The scene in the bar recalls Good Will Hunting, an obvious inspiration for the character. NuKirk is very well read. He doesn’t seem to appreciate it the way Kirk Prime does, but maybe he will when he gets older.
 
I'm hoping the difference is that Pine's Kirk is younger than Shat's, and that he'll slow down in the next movie. Kirk was not hyperkinetic. If he needed to stop and think about his next move, he'd do just that, and not allow anyone or anything to rush him into doing something stupid.

Pine's Kirk really needs something at the start of the next movie that will smack him into reality. He takes a dumb risk and doesn't get away with it. It will temper his arrogance and make him realize he better shape himself up.

Khan: Have you ever read Milton, Captain?

NuKirk: Milton Bradley?

Wakka wakka. :p
 
Actually, Kirk encountering Khan might be exactly the sort of event that would bring out his deeper side. Let's face it, Nero was no genius himself...there was no real pressure on Kirk in the first film -to- be thoughtful.

Khan though...especially if he starts out as an unknown...is exactly the sort of person whom you really need to be on guard around all the time...and not just because he can most probably wipe the floor with you. In a way they could echo WoK...Kirk's overconfidence gets the best of him initially and Khan's allowed to get away with something that he wouldn't have pulled off if Kirk had taken him seriously.

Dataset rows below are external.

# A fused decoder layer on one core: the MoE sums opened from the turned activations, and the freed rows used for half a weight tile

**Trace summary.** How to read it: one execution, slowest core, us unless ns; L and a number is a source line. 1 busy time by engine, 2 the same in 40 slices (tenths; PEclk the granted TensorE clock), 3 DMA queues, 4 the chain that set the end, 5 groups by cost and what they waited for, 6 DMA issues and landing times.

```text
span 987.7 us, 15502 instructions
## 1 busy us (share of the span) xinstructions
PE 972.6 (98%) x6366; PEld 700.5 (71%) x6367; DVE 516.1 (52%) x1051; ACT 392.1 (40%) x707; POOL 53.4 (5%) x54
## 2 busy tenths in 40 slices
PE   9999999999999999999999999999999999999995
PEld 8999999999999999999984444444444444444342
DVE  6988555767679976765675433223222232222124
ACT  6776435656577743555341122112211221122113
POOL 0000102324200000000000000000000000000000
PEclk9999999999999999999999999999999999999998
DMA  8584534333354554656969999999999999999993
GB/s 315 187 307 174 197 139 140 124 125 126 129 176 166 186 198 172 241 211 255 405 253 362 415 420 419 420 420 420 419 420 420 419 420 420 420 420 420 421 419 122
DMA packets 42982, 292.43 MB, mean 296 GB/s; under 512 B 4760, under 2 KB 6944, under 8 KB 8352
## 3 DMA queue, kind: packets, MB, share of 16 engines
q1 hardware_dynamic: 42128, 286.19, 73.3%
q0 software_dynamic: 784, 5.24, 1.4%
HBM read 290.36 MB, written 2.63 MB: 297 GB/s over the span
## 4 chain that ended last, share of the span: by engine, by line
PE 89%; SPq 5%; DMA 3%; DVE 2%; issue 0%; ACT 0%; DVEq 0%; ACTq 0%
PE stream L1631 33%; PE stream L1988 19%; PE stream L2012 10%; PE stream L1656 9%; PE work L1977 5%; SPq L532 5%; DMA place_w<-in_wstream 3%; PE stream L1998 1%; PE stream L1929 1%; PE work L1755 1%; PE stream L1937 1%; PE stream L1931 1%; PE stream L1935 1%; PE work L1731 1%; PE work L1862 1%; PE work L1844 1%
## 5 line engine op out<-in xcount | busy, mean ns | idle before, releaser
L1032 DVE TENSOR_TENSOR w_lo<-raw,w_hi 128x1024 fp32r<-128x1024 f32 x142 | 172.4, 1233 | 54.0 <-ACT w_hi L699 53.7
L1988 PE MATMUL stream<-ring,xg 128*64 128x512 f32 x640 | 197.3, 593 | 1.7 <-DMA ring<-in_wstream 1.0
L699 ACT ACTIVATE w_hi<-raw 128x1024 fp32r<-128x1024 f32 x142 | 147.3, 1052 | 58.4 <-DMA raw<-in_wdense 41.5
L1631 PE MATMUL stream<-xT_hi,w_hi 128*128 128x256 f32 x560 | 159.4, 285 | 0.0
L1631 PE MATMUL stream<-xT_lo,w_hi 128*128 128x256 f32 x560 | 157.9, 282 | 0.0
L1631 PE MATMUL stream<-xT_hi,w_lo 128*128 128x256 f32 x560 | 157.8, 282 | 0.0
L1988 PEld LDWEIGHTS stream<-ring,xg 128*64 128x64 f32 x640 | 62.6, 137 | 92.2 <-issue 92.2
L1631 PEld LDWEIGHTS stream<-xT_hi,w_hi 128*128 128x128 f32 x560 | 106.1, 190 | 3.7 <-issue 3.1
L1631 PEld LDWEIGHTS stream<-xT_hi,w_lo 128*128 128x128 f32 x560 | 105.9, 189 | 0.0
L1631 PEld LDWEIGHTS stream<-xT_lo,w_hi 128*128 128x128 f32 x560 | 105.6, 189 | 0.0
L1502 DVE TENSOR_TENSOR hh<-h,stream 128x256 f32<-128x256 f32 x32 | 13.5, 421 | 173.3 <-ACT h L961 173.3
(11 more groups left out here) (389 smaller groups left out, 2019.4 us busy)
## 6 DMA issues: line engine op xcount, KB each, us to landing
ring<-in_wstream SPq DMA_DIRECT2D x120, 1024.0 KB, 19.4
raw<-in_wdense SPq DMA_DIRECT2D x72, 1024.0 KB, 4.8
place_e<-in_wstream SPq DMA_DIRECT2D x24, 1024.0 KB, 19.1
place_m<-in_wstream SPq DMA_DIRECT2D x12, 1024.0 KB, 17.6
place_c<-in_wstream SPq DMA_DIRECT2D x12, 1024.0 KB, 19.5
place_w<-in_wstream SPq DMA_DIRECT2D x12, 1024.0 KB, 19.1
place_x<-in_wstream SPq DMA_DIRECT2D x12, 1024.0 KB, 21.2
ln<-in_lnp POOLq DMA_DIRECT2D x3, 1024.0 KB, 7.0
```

Hm. Interesting that both NuKirk and Khan could have the same serious flaw.
 
The scene in the bar recalls Good Will Hunting, an obvious inspiration for the character. NuKirk is very well read. He doesn’t seem to appreciate it the way Kirk Prime does, but maybe he will when he gets older.

Only that in Good Will Hunting Will first* succeeded with his intelligence, while nuKirk never showed any wit in that bar scene in nuTrek. ;)

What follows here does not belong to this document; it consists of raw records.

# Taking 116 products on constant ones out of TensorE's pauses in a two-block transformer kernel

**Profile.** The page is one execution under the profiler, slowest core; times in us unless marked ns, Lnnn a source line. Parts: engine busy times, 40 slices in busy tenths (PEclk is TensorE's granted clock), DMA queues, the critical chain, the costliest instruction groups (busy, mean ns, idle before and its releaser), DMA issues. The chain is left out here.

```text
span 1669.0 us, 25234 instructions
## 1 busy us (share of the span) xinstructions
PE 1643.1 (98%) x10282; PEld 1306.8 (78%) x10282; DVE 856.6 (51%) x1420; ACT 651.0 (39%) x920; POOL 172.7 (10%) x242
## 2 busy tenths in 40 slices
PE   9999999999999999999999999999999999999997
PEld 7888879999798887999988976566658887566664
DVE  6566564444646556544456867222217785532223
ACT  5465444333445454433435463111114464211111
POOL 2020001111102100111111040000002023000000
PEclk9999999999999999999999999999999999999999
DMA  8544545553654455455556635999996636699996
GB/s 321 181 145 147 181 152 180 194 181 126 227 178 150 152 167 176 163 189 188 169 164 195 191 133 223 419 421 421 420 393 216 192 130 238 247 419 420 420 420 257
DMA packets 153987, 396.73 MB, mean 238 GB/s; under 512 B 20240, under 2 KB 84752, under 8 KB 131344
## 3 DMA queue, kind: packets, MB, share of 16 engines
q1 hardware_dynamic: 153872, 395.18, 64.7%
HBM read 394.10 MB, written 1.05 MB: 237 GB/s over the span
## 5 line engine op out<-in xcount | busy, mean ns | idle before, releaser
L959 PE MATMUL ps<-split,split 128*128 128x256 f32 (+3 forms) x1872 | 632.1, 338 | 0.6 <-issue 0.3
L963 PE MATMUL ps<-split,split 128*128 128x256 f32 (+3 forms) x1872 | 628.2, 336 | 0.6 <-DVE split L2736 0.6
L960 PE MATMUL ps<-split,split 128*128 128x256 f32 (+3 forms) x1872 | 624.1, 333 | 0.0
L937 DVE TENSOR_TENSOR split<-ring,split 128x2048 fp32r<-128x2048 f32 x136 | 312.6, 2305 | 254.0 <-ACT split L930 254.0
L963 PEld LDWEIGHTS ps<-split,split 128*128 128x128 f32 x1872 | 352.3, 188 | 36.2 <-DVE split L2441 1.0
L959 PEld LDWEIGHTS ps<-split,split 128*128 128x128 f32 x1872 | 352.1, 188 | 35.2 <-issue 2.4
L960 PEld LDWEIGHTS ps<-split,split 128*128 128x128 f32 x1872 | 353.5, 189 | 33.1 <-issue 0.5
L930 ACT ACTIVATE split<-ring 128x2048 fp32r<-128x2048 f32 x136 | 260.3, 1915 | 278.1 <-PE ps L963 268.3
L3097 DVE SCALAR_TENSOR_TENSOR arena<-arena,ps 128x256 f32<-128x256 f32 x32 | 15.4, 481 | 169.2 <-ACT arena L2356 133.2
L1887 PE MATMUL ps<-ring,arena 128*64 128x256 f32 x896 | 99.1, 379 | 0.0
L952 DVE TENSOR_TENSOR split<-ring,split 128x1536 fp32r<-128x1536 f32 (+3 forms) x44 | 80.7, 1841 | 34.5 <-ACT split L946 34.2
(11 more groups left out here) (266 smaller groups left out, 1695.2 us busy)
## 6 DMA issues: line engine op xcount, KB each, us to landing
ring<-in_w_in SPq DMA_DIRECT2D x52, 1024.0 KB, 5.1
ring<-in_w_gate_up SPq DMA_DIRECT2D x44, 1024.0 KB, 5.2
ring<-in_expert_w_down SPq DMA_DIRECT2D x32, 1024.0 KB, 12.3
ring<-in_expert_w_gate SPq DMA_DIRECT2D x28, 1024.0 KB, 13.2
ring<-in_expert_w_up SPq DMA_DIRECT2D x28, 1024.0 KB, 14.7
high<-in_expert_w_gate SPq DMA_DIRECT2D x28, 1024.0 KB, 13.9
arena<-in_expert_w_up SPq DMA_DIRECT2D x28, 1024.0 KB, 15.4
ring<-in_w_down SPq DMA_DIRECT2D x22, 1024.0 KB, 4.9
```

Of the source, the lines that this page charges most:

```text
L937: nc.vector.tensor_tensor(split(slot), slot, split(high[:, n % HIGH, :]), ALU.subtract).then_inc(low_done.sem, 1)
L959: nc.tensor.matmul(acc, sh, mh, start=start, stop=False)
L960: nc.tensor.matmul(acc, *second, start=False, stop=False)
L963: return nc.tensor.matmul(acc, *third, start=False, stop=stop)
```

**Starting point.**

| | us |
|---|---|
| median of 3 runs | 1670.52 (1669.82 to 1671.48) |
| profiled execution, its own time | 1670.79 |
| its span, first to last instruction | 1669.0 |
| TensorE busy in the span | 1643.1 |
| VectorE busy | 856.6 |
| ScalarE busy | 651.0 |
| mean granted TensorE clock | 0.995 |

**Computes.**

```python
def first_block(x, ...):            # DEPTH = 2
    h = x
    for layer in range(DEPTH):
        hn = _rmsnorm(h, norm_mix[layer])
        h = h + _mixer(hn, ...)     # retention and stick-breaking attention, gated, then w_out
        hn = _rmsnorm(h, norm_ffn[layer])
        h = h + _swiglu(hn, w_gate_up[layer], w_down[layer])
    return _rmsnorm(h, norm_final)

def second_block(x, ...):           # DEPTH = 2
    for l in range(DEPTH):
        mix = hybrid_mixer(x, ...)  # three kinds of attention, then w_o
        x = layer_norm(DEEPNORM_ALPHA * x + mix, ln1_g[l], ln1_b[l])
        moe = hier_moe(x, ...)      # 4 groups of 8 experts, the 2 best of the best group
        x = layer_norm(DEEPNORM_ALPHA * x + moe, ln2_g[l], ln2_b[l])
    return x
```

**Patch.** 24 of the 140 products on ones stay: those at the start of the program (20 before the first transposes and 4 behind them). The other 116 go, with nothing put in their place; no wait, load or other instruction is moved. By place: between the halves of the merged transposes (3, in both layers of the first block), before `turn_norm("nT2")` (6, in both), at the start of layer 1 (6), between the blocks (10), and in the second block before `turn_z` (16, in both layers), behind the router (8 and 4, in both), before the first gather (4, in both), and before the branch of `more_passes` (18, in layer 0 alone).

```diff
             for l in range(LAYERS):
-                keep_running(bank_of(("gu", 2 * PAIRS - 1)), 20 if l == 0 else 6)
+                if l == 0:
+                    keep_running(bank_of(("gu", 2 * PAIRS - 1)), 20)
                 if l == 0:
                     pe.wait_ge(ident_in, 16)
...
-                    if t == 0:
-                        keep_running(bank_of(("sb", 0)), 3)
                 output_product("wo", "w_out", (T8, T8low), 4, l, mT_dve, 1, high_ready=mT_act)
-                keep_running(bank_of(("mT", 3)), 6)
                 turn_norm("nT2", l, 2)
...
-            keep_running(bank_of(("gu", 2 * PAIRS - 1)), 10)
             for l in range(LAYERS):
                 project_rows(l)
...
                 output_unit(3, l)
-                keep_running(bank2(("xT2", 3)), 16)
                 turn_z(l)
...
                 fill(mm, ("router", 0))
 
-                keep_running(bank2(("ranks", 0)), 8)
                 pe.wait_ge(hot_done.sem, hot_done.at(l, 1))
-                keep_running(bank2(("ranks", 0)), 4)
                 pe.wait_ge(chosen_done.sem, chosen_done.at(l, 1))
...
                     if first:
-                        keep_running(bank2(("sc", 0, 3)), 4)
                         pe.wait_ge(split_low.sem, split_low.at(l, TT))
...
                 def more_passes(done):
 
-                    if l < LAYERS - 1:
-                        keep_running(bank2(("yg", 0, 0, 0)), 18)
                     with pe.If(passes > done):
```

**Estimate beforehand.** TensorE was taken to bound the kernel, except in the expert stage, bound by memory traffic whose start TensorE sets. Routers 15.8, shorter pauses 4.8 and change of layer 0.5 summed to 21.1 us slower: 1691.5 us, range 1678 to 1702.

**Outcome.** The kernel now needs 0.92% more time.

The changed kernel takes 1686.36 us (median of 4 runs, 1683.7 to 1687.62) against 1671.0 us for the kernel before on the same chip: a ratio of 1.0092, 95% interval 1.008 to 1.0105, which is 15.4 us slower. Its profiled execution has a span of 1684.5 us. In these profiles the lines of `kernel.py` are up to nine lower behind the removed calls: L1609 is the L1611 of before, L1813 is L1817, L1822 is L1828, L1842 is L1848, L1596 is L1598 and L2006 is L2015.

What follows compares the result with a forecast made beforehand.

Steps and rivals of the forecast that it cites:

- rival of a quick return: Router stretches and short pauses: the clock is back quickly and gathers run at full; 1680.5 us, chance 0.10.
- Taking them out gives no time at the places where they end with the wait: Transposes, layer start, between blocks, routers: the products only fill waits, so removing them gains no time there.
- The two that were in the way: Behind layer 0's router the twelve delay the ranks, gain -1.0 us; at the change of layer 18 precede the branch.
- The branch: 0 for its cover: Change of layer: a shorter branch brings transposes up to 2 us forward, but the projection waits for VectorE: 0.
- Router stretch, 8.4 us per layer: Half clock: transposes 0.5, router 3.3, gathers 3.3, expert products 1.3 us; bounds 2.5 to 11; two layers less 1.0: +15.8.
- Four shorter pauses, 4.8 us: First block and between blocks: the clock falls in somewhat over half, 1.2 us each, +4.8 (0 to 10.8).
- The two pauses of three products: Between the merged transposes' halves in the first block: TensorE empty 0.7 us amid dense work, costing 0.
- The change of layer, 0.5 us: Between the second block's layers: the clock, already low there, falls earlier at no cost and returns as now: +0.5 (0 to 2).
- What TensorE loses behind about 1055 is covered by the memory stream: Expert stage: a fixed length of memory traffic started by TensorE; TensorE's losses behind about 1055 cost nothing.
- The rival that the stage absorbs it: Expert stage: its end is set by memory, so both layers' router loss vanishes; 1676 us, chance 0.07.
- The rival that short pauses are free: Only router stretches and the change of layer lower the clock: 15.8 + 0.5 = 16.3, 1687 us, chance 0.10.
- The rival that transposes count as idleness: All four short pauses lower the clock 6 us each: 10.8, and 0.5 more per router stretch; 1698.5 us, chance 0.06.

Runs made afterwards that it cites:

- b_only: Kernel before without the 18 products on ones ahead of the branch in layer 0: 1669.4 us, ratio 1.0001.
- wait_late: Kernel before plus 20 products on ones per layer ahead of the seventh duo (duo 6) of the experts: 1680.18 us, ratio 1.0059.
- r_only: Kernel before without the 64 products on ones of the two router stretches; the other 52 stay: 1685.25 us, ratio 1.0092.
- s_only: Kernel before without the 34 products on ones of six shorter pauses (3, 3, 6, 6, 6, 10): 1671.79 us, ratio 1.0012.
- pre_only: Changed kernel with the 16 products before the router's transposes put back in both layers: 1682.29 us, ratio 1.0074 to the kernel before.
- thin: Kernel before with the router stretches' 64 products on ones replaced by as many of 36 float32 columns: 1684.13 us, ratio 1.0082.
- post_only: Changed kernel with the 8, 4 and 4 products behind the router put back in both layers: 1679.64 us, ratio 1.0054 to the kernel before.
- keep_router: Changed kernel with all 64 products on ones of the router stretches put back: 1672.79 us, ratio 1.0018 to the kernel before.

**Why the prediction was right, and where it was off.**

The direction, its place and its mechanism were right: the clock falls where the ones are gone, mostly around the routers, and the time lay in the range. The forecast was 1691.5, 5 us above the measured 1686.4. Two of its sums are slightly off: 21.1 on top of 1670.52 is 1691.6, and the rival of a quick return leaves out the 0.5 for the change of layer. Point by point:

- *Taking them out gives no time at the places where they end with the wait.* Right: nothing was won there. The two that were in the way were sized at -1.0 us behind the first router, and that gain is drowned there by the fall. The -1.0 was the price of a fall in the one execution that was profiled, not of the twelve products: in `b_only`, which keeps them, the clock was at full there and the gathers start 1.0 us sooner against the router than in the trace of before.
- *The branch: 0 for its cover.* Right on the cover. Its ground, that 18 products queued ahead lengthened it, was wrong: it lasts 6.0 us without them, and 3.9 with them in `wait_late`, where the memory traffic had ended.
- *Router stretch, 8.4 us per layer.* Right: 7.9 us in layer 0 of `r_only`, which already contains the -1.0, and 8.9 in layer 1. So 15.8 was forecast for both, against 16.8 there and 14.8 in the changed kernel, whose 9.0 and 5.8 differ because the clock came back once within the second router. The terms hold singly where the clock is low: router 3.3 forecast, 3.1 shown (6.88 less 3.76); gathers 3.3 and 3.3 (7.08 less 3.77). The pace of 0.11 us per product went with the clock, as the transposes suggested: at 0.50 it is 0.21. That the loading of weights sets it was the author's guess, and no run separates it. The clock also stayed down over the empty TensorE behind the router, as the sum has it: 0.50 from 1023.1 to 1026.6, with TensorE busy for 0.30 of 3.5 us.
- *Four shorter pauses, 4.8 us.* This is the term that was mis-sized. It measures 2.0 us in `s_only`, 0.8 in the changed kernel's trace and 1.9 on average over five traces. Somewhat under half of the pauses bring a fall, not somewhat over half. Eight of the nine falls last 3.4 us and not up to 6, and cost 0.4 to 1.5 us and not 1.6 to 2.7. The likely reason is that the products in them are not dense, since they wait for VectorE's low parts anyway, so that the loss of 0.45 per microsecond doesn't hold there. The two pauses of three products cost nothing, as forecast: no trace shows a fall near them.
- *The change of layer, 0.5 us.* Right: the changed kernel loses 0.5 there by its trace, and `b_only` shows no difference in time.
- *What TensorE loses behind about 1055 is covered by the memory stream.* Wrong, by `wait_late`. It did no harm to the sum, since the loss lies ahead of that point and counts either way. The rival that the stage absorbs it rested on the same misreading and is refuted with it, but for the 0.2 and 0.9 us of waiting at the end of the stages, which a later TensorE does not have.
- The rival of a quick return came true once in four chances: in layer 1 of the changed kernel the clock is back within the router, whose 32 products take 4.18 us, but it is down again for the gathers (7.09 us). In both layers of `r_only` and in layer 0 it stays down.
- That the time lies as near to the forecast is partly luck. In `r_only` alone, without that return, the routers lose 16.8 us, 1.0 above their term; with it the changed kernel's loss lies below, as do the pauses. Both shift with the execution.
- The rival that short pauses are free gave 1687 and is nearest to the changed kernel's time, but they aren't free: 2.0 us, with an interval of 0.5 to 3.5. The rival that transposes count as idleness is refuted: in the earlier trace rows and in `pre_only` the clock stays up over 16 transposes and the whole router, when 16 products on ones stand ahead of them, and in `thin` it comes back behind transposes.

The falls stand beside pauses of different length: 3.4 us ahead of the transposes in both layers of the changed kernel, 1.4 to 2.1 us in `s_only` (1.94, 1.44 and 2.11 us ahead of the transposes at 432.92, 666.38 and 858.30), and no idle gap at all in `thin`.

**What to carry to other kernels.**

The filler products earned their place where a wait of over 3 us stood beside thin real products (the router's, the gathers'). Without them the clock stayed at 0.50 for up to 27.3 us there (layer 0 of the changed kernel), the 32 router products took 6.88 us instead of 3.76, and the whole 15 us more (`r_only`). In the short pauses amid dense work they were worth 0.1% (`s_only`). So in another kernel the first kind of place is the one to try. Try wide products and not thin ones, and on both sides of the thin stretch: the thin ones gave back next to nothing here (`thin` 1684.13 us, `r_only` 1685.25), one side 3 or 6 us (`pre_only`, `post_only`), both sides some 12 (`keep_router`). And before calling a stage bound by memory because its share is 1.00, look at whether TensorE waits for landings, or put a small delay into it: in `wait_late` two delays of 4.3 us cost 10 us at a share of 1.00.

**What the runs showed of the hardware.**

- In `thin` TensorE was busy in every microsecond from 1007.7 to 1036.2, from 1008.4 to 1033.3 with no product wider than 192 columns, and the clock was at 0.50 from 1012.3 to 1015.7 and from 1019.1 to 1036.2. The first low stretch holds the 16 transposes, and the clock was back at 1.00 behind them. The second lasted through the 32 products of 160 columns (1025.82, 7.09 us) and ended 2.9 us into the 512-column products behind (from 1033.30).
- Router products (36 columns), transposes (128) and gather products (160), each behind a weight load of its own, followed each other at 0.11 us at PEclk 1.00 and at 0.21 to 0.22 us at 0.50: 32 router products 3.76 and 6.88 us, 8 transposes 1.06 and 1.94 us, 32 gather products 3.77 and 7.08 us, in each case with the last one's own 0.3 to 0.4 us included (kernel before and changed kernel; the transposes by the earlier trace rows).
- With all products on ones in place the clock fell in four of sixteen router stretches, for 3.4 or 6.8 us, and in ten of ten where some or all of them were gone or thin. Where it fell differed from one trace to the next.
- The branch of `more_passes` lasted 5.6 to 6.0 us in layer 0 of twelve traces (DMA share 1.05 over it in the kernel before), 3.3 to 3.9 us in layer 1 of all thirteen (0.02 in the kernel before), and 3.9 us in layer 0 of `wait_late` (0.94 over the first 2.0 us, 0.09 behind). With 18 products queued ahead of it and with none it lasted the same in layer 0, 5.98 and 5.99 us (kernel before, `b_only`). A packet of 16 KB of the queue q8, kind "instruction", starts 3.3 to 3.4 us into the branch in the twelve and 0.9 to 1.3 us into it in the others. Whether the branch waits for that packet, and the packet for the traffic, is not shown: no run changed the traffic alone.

*It's been a long time since I've last seen GWH, but he never beat up the guy, did he?



nuKirk: It was the best of times, it was the worst of times. Uhm, message, Spock?
nuSpock: None that you would be able to understand. Let us just say: Happy Birthday.

;)
 
Khan: Have you ever read Milton, Captain?
NuKirk: Dude, I love Office Space!!! Wait...they made it a book?
 
I think of NuKirk as a kind of Holden Caulfield in the years before he signed with Starfleet. He didn't just spend his time drinking and getting into trouble with the law, he also spent it reading great literature, looking for meaning in this universe. Perhaps the more he read the more hopeless a life of ticking boxes seemed.. until eventually he was burned out on his own jadedness, no longer enamored with being the outsider cynic. At that point Pike offered him something.. a challenge, a vision of how he could make fitting into the world work.

It would have only taken one reference or quote from NuKirk in the film to make it abundantly obvious that he was as literately inclined as his Prime counterpart. Instead we have to hang onto Pike's words "genius" and "off the charts". Hopefully in XII we see NuKirk as much more than just an action hero.

But please.. no more Shakespeare!

(I predict it will be in an exchange with Spock, who is certainly well read that we realize that NuKirk is as well.)